Je ne m’en rends compte que maintenant : cette saison a été celle des non-dits, et pas des non-dits fins et subtils, non, celles des non-dits lourds et redondants. Ceux qui font se demander sans cesse au spectateur « Mais quand est-ce que ça va enfin éclater ? ». Le docteur sombre dans la noirceur, Amy est la fille qui attend, Rory le personnage lucide, voilà à peu près dix épisodes qu’on nous assène ces vérités à coup d’expressions faciales, de petites répliques discrètes, sans jamais prendre les couilles du taureau à deux mains.
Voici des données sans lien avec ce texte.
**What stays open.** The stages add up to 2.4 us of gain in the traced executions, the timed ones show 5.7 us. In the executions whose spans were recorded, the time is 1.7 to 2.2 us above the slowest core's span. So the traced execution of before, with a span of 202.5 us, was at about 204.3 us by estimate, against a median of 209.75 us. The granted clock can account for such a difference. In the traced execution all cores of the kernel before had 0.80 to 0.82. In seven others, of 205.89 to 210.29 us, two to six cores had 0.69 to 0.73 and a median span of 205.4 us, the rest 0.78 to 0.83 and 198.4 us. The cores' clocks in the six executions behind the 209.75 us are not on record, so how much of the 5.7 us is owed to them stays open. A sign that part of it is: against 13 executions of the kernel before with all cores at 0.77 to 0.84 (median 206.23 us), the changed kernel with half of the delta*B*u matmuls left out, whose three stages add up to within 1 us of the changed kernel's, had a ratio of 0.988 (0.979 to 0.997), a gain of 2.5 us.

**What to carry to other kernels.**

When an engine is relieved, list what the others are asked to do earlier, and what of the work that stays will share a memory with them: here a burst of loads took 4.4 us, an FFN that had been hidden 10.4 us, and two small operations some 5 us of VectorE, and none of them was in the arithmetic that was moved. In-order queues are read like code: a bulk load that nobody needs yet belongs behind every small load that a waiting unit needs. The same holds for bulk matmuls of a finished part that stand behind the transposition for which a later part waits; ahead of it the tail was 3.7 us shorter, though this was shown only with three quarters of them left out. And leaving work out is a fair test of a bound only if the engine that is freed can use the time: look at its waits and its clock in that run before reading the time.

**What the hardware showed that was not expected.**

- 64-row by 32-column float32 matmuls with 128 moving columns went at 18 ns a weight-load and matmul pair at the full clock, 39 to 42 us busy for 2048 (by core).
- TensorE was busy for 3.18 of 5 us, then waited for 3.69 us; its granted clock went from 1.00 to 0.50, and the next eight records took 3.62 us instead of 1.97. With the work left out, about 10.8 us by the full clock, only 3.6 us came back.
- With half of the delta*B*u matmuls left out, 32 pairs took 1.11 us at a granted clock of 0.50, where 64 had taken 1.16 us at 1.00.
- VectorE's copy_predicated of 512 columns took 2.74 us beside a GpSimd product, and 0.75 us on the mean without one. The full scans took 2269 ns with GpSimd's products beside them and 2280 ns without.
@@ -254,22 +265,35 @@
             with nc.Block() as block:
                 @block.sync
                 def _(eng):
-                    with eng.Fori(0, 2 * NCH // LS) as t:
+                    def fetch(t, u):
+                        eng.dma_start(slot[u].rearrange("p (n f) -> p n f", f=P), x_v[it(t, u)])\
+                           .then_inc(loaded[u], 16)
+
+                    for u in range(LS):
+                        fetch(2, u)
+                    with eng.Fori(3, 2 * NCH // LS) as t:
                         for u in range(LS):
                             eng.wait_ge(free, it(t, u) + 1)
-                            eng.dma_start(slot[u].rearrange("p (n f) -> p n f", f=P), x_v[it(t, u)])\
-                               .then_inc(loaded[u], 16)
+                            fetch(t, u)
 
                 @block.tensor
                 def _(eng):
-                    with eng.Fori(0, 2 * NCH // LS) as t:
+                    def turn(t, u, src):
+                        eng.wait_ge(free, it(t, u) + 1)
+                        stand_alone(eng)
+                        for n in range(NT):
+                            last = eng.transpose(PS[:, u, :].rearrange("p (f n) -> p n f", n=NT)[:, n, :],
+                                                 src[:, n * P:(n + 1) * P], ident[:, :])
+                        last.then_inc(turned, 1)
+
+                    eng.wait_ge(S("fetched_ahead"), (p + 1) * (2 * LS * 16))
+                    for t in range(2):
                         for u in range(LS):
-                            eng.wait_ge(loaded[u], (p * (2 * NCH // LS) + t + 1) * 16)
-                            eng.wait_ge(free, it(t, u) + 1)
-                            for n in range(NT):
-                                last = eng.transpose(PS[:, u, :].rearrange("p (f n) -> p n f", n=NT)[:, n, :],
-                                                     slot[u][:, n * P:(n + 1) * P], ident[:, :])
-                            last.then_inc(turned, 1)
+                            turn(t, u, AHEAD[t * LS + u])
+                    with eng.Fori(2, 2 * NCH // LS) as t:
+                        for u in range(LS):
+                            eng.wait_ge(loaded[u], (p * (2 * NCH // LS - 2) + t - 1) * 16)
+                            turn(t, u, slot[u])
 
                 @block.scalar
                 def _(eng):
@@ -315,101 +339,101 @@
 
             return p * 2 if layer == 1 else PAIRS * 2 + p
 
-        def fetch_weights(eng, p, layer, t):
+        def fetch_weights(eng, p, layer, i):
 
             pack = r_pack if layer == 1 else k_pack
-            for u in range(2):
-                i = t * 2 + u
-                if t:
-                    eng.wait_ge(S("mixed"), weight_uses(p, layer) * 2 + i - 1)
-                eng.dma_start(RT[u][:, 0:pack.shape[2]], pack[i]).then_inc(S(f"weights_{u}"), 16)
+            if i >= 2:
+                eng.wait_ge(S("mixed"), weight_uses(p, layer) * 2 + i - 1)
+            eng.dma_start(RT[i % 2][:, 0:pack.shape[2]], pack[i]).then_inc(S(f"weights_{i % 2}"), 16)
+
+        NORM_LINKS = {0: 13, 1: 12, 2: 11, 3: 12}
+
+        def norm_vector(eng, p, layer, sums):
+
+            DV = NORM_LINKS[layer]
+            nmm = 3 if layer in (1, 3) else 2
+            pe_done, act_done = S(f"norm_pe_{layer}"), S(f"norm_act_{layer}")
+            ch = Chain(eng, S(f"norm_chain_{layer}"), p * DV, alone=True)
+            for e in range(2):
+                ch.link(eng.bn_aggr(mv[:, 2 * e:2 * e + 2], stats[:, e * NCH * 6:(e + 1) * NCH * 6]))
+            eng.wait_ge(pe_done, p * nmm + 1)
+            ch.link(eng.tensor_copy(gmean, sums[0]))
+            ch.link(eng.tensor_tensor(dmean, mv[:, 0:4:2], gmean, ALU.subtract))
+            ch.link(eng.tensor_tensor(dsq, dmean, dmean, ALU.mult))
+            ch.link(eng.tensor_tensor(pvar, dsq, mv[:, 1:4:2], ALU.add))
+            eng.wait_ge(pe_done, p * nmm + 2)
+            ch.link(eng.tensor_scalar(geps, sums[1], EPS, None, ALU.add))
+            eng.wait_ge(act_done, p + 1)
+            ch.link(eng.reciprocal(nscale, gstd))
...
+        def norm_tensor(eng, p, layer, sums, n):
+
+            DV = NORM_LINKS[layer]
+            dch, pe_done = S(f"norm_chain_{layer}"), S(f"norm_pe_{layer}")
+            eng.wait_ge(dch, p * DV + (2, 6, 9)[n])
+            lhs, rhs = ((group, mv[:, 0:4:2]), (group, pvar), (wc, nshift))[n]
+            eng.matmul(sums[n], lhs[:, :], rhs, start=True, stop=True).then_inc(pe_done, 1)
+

Alors quand un auteur se pointe, avec ses mains expertes et qu’il se met à les empoigner fermement, à en faire hurler toutes les vaches de la région, autant vous dire que ça fait du bien. Enfin quelqu’un qui ose dire les choses telles qu’elles sont, sans détour, sans l’aide extérieure d’un personnage objectif (River par exemple), avec simplement de bons dialogues, des personnages très bien écrits et un excellent scénario prétexte. Enfin quelqu’un qui fait se dire les choses aux protagonistes directement, tel qu’ils le ressentent sur le moment, qui les fait agir de manière cohérente et instinctive comme de vraies personnes. Finie la mystification du Docteur, d’Amy et de Rory, place aux vraies personnes qui se cachent en eux. Alleluia.
Le Docteur et cie
Et oui. Parce que mine de rien, cela fait 6 saisons qu’on nous présente le Docteur comme étant une figure quasi-divine dont le jugement serait incontestable. Excepté à la fin de l’ère de David Tennant, on ne nous avait jamais montré le Docteur avec autant de failles et de faiblesses. Quand je disais plus haut que le scénario prétexte était excellent, c’est en partie pour sa capacité à dévoiler cet aspect-là du personnage. Le fait qu’il se trompe dans son diagnostic face à une menace inconnue et devant des gens qui semblent lui porter une confiance aveugle le rend pour une fois faillible.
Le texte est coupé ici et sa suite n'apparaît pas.